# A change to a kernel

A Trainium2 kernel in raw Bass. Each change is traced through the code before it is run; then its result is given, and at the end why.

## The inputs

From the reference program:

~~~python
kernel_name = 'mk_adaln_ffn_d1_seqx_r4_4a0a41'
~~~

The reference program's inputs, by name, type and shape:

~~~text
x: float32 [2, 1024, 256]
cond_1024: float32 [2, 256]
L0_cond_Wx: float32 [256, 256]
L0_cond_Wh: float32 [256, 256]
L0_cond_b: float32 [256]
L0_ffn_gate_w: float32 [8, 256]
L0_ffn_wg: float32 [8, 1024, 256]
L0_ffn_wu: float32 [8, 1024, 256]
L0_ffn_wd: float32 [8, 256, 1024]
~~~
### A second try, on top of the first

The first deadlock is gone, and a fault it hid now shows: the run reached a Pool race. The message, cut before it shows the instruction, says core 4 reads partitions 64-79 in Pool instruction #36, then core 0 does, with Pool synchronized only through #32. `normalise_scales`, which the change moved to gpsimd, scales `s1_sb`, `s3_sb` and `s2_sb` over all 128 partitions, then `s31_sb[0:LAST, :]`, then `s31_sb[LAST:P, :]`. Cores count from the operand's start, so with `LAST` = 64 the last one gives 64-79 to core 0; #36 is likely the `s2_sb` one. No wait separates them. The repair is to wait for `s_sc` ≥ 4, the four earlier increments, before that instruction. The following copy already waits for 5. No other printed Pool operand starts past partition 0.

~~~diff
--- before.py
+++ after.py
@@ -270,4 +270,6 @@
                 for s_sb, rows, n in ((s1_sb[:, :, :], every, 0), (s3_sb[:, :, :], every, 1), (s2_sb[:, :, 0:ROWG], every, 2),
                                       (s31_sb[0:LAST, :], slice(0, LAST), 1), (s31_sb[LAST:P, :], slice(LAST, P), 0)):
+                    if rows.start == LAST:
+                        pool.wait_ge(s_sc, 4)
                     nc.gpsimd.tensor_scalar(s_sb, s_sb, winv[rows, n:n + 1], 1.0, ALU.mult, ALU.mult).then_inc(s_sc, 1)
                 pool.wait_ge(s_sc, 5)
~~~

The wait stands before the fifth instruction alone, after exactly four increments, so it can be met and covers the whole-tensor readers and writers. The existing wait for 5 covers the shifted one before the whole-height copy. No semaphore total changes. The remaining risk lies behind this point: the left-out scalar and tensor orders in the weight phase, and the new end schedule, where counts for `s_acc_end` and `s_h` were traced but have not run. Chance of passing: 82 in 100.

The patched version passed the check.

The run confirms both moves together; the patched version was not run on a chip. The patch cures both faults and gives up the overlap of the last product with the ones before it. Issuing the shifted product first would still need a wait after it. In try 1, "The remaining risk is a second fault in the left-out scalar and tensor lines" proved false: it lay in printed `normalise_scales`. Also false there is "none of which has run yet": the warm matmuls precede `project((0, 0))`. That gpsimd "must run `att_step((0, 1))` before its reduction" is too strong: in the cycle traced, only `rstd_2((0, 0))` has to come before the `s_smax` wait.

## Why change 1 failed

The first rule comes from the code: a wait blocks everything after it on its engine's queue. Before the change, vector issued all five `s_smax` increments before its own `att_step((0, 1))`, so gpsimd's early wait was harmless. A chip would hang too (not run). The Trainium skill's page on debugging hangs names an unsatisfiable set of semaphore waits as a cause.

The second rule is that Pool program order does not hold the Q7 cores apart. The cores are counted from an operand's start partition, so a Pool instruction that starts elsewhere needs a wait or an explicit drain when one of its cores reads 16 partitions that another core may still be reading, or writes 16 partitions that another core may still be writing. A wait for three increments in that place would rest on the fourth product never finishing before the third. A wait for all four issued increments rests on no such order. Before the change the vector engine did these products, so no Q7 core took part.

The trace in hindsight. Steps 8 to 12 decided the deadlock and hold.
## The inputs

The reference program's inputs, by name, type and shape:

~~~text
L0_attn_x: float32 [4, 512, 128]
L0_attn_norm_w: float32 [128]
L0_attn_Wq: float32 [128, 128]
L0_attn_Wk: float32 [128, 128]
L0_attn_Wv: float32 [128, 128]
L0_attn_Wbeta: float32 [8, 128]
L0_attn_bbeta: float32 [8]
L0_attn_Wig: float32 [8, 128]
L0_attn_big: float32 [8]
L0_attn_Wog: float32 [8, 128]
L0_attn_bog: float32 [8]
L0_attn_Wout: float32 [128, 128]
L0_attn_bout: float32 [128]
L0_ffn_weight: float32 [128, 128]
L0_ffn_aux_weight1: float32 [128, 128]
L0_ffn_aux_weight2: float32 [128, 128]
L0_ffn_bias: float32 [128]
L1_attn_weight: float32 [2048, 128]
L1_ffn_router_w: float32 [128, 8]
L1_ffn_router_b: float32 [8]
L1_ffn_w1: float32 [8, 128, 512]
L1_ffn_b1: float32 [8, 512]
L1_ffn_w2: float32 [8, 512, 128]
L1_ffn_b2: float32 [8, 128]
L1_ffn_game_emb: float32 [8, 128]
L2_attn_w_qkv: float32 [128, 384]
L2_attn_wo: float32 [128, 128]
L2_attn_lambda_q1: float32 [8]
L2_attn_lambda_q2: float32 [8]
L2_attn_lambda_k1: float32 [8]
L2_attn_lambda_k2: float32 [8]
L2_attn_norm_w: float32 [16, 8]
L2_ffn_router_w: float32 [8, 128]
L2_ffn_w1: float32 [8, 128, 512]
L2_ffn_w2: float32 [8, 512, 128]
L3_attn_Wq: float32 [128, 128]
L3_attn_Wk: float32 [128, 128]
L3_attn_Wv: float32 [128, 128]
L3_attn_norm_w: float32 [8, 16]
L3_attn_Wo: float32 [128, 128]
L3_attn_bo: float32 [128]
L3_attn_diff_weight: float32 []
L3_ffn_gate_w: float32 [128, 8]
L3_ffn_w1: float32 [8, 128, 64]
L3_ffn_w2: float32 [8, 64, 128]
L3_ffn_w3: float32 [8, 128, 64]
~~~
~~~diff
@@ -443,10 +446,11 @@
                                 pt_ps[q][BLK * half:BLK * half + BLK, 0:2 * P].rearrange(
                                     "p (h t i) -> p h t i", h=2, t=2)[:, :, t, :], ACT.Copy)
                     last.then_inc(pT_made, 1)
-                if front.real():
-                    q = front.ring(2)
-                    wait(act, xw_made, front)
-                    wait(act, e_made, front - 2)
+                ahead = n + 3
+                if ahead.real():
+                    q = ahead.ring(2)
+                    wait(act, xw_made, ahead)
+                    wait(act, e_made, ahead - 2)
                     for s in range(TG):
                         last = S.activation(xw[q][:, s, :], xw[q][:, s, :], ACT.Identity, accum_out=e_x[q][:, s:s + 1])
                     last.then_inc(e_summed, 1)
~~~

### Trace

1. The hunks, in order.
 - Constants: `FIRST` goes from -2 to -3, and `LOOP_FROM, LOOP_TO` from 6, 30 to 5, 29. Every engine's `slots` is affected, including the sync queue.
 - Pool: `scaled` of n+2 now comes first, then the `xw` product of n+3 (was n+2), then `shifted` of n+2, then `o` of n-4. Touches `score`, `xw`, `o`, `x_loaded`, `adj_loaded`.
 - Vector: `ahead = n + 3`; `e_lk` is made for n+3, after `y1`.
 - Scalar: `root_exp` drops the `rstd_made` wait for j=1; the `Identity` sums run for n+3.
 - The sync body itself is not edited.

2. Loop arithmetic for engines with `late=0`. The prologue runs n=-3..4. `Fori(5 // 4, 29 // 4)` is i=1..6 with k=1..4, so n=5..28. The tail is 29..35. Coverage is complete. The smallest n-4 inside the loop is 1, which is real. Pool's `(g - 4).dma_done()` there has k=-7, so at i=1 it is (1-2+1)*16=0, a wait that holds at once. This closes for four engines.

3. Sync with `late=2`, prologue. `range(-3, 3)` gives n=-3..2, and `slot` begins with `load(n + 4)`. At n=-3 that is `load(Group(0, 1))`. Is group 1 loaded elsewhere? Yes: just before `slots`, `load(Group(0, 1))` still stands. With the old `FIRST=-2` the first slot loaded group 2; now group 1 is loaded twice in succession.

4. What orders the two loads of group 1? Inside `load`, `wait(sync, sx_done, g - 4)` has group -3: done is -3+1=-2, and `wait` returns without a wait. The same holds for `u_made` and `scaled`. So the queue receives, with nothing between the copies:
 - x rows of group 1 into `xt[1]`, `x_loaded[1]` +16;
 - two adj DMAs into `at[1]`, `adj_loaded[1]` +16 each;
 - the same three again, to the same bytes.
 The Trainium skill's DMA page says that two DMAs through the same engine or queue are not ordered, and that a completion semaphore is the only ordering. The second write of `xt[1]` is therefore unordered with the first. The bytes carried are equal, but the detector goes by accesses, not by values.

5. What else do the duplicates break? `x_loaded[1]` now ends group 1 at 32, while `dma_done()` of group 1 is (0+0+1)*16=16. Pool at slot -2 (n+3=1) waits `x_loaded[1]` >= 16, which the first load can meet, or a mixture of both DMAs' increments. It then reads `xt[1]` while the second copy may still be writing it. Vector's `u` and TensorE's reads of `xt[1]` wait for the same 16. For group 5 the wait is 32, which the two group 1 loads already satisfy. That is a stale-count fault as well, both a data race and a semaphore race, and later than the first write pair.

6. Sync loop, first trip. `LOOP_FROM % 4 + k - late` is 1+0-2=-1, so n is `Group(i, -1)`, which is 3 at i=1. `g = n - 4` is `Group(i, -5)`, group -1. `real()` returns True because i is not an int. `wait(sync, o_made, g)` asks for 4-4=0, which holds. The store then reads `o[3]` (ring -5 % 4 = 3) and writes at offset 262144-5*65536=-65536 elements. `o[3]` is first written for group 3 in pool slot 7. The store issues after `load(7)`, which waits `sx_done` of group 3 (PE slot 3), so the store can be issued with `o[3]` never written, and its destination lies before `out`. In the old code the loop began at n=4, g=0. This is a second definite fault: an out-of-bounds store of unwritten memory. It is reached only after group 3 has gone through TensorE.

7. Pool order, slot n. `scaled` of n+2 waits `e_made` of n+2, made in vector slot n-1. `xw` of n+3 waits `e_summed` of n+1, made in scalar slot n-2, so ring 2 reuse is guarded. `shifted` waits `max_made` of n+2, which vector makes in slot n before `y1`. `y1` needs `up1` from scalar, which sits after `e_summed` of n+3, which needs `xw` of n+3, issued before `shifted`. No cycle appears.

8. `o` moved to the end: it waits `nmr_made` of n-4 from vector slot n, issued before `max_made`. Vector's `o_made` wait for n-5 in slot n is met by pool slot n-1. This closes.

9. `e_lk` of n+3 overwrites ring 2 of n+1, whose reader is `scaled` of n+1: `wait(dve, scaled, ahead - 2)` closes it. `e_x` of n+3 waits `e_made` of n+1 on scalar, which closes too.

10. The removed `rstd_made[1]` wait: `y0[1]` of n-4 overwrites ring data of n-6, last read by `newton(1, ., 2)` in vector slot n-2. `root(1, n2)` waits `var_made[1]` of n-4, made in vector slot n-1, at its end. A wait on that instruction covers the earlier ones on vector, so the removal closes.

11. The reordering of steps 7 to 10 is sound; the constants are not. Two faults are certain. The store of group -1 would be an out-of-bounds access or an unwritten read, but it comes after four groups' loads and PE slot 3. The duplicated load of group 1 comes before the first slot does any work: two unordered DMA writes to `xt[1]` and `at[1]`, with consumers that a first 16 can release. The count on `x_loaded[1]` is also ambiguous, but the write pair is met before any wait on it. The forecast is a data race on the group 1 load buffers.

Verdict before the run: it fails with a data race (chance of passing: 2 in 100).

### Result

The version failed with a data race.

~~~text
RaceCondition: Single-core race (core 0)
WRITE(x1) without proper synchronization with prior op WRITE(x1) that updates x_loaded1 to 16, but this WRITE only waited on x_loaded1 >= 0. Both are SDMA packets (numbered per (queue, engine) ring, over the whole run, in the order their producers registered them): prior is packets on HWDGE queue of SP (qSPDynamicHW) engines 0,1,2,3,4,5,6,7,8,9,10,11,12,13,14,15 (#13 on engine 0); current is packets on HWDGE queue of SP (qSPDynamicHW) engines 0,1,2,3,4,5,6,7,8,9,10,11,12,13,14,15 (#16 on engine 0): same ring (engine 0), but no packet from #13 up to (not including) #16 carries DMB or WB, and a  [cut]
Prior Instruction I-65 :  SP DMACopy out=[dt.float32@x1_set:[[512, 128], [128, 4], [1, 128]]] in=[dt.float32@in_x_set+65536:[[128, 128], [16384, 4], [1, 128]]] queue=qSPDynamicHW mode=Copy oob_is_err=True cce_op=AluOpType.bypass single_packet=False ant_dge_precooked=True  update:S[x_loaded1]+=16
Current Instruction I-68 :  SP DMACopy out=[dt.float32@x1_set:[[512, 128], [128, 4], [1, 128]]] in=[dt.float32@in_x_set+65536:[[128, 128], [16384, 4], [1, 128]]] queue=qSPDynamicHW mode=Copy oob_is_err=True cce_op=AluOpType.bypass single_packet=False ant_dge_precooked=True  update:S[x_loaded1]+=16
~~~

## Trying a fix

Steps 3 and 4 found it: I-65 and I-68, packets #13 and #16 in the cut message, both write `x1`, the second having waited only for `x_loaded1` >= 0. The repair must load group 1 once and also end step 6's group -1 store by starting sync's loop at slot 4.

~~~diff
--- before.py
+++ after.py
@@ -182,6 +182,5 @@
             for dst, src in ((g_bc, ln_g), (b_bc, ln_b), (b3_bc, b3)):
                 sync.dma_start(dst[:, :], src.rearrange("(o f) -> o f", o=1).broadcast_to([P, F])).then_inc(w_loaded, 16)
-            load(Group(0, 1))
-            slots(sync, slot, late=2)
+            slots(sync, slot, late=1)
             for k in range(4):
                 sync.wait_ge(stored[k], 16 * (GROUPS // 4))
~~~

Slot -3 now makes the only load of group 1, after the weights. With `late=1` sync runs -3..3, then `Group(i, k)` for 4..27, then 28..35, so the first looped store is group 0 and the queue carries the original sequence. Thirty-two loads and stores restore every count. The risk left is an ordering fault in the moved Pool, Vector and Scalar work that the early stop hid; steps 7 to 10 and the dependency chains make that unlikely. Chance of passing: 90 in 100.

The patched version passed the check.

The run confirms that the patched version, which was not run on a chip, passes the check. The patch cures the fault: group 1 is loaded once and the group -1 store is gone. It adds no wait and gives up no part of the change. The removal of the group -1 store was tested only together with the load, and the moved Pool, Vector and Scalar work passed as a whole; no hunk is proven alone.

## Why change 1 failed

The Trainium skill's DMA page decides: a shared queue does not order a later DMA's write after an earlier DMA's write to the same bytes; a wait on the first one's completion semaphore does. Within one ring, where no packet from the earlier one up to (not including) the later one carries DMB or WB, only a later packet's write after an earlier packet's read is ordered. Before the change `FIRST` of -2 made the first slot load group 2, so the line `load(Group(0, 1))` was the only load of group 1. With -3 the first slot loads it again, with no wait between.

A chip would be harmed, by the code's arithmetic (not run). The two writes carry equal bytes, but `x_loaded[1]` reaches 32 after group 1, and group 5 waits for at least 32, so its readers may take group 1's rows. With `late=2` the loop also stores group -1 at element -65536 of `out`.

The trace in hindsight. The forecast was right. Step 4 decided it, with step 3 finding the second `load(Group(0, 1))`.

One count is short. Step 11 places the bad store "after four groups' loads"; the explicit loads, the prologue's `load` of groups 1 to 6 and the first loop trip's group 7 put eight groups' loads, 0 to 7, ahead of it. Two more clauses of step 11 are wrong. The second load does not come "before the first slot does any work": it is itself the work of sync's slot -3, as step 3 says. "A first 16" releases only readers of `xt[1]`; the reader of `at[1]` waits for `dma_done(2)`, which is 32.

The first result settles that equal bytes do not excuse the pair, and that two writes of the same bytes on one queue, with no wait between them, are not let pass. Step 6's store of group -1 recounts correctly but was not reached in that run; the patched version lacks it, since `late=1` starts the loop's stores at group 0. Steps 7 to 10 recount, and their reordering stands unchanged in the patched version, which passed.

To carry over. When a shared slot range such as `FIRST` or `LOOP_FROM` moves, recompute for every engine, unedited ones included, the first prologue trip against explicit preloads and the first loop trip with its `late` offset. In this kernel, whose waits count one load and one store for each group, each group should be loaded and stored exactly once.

# Task item
In the listing above, find the line with "The version failed with a data race." and the line with "WRITE(x1) without proper"; set down exactly those two lines and every line between them, nothing more.

# Output for this task
The version failed with a data race.

~~~text
RaceCondition: Single-core race (core 0)
WRITE(x1) without proper synchronization with prior op WRITE(x1) that updates x_loaded1 to 16, but this WRITE only waited on x_loaded1 >= 0. Both are SDMA packets (numbered per (queue, engine) ring, over the whole run, in the order their producers registered them): prior is packets on HWDGE queue of SP (qSPDynamicHW) engines 0,1,2,3,4,5,6,7,8,9,10,11,12,13,14,15 (#13 on engine 0); current is packets on HWDGE queue of SP (qSPDynamicHW) engines 0,1,2,3,4,5,6,7,8,9,10,11,12,13,14,15 (#16 on engine 0): same ring (engine 0), but no packet from #13 up to (not including) #16 carries DMB or WB, and a  [cut]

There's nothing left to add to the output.